It’s been more than two years since 47 people died in explosions caused by the derailment of crude oil-laden rail cars in a small Quebec town. In the wake of the Lac-Megantic tragedy, the public has justifiably demanded to know more about oil-by-rail shipments. But a new state regulation keeps this information secret, making it tough for Mainers to assess the risk to their communities and taking the state in the wrong direction when it comes to government transparency.

Since the law in question – which bars public disclosure of items transported by a railroad – took effect in October, Maine agencies have stopped revealing when, where or how much oil is being transported by rail through the state.

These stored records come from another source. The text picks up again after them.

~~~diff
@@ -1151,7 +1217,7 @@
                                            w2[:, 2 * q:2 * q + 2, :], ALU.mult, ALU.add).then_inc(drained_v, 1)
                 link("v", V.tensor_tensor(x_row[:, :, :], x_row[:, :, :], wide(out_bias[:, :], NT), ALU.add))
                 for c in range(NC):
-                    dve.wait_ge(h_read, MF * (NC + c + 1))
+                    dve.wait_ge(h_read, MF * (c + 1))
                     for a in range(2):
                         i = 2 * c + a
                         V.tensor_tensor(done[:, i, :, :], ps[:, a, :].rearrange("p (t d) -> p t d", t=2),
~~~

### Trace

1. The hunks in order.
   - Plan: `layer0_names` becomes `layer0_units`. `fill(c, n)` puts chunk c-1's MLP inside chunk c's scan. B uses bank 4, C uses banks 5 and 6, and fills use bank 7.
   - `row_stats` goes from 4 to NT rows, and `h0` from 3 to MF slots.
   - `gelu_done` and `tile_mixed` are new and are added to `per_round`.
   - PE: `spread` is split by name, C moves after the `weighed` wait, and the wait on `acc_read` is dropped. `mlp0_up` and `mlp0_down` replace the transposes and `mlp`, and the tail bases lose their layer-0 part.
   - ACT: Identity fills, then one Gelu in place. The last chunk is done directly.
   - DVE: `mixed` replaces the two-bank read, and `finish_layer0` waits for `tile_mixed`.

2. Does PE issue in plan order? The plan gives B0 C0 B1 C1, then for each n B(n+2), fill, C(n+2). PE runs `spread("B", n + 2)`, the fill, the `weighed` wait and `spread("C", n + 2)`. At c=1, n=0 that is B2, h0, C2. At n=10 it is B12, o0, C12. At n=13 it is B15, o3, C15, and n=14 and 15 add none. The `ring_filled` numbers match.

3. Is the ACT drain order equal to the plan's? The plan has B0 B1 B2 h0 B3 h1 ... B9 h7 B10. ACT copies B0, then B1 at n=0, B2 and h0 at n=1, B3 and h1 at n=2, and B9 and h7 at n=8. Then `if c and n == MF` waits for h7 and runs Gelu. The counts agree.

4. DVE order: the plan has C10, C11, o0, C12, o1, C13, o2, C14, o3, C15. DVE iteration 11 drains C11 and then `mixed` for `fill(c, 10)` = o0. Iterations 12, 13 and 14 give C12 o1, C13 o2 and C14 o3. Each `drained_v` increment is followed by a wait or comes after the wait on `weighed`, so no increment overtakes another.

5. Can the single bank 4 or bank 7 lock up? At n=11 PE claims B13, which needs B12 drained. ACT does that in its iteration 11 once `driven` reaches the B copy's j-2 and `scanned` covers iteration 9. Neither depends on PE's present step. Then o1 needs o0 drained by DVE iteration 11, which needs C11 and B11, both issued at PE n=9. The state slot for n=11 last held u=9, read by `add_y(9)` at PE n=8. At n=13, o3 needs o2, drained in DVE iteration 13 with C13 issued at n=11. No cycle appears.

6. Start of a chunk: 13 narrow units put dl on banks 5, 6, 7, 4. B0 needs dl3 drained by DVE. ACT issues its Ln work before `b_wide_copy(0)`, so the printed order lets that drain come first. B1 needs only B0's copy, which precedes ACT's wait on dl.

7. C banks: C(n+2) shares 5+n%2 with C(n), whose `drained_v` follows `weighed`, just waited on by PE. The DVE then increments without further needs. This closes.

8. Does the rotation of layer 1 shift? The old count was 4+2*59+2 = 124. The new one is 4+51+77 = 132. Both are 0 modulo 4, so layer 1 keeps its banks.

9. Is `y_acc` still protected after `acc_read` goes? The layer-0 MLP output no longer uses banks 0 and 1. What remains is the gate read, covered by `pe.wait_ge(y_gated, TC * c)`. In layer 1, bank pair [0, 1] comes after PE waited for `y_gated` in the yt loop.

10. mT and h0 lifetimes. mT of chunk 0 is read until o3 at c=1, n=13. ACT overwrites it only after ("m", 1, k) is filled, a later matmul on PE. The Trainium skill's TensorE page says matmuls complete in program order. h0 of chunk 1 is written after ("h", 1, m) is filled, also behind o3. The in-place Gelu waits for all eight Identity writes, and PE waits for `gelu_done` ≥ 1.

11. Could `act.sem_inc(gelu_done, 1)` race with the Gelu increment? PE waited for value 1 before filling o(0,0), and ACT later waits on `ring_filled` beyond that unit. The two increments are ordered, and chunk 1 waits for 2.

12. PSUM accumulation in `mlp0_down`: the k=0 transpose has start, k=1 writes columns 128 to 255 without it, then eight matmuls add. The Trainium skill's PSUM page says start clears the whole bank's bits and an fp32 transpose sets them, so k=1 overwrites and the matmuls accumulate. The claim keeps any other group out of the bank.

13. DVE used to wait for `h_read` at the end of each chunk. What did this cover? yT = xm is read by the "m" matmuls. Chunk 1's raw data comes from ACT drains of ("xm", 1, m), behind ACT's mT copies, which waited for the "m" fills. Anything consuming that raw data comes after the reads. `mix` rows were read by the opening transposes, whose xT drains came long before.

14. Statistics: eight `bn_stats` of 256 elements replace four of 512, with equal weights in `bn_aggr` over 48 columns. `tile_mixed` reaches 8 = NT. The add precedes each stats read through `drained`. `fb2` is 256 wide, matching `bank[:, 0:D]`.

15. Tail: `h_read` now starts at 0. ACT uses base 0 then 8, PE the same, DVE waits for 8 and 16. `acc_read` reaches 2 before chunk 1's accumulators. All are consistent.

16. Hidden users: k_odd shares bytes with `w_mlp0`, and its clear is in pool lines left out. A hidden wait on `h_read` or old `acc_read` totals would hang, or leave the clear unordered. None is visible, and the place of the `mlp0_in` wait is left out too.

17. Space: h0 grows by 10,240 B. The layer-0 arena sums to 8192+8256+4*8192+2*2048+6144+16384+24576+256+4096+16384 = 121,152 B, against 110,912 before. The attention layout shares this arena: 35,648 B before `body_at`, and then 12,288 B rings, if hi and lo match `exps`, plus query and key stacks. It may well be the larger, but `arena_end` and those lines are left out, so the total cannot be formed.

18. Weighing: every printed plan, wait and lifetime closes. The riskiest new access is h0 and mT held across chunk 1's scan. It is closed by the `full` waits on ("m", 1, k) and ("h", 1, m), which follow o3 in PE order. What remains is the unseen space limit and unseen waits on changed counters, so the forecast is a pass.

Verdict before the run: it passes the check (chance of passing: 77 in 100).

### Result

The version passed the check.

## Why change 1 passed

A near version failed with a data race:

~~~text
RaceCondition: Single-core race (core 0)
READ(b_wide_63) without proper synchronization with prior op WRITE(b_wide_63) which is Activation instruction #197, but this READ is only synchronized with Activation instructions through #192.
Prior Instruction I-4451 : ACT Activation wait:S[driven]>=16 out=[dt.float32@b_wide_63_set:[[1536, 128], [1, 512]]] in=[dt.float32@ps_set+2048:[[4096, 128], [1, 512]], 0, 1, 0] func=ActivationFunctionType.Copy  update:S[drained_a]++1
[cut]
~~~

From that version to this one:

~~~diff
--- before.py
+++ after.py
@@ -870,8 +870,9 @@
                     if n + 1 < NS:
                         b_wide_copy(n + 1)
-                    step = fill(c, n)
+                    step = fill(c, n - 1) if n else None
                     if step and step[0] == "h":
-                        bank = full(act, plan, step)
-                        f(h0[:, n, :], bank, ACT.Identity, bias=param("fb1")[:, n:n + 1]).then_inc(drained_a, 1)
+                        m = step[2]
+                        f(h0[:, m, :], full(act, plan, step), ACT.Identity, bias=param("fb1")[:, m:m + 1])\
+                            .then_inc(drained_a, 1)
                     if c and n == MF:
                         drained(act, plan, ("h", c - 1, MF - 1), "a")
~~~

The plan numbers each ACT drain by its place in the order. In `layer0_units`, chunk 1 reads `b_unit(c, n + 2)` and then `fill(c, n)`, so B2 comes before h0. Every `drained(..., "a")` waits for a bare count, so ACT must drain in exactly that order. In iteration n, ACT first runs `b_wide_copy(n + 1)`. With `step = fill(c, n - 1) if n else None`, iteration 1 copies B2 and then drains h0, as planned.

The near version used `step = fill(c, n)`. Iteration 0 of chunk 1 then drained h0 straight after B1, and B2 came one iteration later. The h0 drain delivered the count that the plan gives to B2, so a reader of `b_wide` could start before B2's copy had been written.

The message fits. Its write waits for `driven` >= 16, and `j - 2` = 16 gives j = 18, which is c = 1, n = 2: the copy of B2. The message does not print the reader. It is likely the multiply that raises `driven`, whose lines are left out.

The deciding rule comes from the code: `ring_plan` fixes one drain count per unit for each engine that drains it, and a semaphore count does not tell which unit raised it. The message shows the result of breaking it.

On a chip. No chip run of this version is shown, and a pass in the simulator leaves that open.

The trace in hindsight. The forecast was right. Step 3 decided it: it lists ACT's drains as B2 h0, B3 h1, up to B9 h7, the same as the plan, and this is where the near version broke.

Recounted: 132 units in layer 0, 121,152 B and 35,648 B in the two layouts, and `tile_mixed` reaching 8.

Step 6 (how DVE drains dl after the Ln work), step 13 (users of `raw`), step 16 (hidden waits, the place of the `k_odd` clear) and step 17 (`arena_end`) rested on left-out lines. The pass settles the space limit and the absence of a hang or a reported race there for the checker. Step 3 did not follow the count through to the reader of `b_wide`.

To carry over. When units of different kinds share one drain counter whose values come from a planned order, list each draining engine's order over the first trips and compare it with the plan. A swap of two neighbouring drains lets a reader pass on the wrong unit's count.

The bill’s sponsor, then-state Rep. Mike Shaw, D-Standish, said that exempting rail-shipment data from Maine’s right-to-know laws would encourage railroads to inform first responders of hazardous-material shipments. He told fellow legislators in April that his proposal addresses the companies’ business interest in not making this information public.

Nobody can argue that it’s critical for fire departments and emergency management personnel to know when and where oil is being moved through Maine. Several dozen Maine firefighters were among the 1,000 responders who helped bring the Lac-Megantic blaze under control – which took 30 hours and a million gallons of water, according to Rangeley fire Chief Tim Pellerin.

Granted, not every disaster is of this scale; still, smaller derailments also pose safety risks for which first responders should have the chance to prepare. And so should the public – despite the arguments made for keeping the lid on this information.

The rail companies and the Association of American Railroads cite the threat of terrorist attack as a reason not to divulge details of rail cargo. But as a 2014 report in the Portland Oregonian noted, none of the multiple oil-by-rail accidents in recent years was a result of terrorism.

Also undercutting the rail companies’ case for a confidentiality agreement, noted the Oregonian, is that the location of ships carrying oil on waterways is disclosed in real time and can be accessed online.

It’s reasonable to speculate that by keeping quiet about whether they’ve been shipping oil, the railroads’ real goal is to discourage protests. Regardless of their motivation, though, the companies should be communicating with everyone who would be affected if an oil shipment derailed. And it shouldn’t take a right-to-know exemption – or another Lac-Megantic – to get them to do so.